Executives at Paramount Global, the parent company of CBS, have been in talks with the president’s legal team on potentially settling his $10 billion lawsuit over a 60 Minutes interview with former Vice President Kamala Harris (CBS)

60 Minutes executive producer Bill Owens told the program’s staff on Monday that he would not offer up an apology as part of any anticipated settlement the company reaches with Donald Trump in his ‘meritless’ lawsuit against CBS, sources told The Independent.

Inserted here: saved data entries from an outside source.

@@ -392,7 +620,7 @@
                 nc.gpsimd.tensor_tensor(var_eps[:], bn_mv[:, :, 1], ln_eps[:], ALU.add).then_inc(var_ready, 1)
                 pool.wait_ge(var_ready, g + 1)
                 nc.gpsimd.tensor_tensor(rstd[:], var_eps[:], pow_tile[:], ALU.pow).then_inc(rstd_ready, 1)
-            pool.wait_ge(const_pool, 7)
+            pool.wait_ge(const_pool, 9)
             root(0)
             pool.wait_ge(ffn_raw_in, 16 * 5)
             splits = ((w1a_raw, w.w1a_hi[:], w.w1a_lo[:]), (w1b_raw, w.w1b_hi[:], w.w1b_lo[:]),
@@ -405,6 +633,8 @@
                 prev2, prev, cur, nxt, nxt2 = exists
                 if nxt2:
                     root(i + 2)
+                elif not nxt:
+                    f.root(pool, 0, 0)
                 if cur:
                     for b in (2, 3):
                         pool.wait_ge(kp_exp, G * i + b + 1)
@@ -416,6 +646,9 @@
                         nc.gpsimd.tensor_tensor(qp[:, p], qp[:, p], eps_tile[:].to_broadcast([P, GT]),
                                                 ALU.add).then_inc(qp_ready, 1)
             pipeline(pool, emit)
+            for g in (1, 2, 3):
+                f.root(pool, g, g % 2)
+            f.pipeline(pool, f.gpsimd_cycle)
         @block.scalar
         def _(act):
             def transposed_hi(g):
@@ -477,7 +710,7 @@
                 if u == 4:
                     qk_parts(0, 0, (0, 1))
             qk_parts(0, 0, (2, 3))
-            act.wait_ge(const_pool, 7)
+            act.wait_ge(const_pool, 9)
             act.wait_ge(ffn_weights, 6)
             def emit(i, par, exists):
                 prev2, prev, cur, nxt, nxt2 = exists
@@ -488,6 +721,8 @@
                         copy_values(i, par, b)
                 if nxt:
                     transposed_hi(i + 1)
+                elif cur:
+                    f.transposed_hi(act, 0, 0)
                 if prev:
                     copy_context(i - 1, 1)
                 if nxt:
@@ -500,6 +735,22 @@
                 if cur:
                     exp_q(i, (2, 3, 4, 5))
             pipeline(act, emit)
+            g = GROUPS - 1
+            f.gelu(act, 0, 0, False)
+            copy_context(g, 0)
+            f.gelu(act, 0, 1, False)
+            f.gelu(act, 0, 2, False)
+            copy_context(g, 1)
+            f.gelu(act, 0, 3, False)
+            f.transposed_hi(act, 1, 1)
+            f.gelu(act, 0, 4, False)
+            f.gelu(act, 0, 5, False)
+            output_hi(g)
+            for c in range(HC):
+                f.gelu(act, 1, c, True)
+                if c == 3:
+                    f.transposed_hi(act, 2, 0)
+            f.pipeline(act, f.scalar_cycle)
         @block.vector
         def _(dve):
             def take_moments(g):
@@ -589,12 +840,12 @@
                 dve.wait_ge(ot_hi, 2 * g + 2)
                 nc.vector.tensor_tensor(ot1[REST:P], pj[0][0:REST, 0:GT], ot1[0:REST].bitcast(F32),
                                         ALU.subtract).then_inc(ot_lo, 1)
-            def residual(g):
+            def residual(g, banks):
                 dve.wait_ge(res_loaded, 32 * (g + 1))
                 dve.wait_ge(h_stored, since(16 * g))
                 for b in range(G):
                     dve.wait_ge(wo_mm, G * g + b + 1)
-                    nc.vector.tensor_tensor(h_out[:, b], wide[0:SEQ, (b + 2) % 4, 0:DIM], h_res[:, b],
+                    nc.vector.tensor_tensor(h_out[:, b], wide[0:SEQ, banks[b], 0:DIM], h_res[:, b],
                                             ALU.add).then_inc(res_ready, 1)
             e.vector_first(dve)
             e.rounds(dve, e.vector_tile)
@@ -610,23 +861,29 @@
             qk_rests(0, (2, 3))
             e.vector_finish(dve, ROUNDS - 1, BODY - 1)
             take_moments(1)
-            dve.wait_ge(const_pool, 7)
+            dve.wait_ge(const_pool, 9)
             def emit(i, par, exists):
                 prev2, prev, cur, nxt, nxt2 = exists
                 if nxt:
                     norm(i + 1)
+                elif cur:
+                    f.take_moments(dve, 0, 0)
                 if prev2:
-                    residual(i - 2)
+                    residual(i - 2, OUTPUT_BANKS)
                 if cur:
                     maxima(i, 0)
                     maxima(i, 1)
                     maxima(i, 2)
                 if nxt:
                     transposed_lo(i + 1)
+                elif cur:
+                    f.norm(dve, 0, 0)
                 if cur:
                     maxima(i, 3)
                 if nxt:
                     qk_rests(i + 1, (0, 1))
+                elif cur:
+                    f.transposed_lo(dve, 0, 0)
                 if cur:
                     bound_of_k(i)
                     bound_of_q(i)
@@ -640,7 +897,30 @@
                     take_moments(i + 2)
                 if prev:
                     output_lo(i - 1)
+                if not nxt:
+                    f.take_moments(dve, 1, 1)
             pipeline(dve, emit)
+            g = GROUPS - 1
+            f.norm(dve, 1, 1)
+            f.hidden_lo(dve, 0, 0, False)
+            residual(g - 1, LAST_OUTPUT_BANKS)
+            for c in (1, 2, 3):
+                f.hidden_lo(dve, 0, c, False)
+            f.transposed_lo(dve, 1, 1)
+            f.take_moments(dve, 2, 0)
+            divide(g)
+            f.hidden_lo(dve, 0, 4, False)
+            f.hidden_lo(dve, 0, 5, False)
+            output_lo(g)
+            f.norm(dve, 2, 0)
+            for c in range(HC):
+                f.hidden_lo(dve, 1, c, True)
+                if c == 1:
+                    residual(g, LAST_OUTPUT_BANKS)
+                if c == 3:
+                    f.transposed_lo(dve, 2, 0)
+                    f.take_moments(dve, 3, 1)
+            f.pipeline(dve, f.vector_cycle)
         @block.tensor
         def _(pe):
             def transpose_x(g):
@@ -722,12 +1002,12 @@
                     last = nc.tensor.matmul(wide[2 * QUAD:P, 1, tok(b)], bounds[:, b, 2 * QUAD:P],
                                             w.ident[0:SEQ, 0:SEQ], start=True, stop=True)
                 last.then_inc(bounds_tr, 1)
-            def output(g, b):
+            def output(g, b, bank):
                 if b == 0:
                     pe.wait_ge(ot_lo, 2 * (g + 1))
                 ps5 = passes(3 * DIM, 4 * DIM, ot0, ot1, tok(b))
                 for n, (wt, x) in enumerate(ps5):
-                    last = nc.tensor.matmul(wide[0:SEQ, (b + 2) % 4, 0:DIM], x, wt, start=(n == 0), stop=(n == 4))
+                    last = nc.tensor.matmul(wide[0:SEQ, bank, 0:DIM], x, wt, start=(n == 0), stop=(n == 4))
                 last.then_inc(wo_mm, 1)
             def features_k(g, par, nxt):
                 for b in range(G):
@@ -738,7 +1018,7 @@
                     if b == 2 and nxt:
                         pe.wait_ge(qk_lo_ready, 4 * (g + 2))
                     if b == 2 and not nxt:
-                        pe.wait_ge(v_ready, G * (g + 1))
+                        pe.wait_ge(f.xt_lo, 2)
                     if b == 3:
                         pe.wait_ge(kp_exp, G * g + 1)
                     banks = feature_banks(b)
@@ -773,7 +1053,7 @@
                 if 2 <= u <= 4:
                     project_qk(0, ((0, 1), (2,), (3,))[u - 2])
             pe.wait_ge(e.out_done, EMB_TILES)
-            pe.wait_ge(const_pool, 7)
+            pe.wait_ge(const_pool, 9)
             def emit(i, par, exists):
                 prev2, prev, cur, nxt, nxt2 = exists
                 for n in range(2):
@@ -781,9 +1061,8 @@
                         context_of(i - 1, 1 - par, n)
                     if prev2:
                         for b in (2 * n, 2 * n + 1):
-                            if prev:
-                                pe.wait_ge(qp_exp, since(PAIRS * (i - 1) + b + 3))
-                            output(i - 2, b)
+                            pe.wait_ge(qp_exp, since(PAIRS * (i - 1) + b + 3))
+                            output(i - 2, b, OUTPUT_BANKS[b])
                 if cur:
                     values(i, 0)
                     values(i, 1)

Owens’ remarks — which were first reported by The New York Times — come as executives at Paramount Global, the parent company of CBS, have been in talks with the president’s legal team on potentially settling his $10 billion lawsuit over a 60 Minutes interview with former Vice President Kamala Harris that ran last October. Trump has accused the network of “doctoring” the interview with his 2024 rival to “mislead the public and attempt to tip the scales” of the presidential election.

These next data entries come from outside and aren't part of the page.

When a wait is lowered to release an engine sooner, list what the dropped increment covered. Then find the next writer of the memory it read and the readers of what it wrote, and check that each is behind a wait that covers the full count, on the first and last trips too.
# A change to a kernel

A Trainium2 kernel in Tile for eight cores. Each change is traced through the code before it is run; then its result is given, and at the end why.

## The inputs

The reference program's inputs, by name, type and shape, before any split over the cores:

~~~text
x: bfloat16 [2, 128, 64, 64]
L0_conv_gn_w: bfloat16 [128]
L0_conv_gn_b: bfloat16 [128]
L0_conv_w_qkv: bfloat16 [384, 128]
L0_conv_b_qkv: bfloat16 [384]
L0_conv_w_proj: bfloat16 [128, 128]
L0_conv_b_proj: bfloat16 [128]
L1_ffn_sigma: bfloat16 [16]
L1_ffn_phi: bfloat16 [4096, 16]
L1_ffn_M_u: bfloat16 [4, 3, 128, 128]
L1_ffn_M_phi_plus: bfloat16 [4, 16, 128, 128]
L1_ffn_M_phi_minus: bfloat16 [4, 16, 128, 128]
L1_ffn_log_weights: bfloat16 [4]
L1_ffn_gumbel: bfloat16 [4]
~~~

While the network has said Trump’s complaints are “completely without merit” and legal experts have described his suit as “frivolous and dangerous,” Paramount executives feel like a settlement would increase the chances of the Trump administration approving a pending merger with Skydance Media. Paramount chairwoman Shari Redstone, who stands to make billions off the deal, has already reportedly “made up her mind” to settle.

“There have been reports in the media about a settlement and/or apology,” Owens told staff on Monday. “The company knows I will not apologize for anything we have done.”

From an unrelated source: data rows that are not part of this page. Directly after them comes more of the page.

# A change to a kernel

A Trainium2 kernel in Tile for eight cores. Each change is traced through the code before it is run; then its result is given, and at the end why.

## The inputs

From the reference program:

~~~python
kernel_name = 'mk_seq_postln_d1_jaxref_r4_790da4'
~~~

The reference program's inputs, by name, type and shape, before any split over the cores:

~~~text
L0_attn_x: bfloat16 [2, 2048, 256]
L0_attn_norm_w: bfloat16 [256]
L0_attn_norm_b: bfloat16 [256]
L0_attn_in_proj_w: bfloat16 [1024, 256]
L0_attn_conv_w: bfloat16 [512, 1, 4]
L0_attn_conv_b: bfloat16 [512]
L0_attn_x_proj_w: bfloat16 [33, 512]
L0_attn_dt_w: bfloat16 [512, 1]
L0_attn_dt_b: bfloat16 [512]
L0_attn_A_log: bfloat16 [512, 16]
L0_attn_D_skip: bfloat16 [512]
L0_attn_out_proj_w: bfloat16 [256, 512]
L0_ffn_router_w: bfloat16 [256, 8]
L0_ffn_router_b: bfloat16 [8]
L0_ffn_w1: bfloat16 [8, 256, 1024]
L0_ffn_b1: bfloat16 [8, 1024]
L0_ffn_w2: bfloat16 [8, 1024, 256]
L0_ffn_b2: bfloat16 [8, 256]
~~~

Donald Trump appears on 60 Minutes. Trump’s legal team is currently in talks to settle his “frivolous’ lawsuit. (CBSNews/60 MINUTES)Donald Trump appears on 60 Minutes. Trump’s legal team is currently in talks to settle his “frivolous’ lawsuit. (CBSNews/60 MINUTES)

Donald Trump appears on 60 Minutes. Trump’s legal team is currently in talks to settle his “frivolous’ lawsuit. (CBSNews/60 MINUTES)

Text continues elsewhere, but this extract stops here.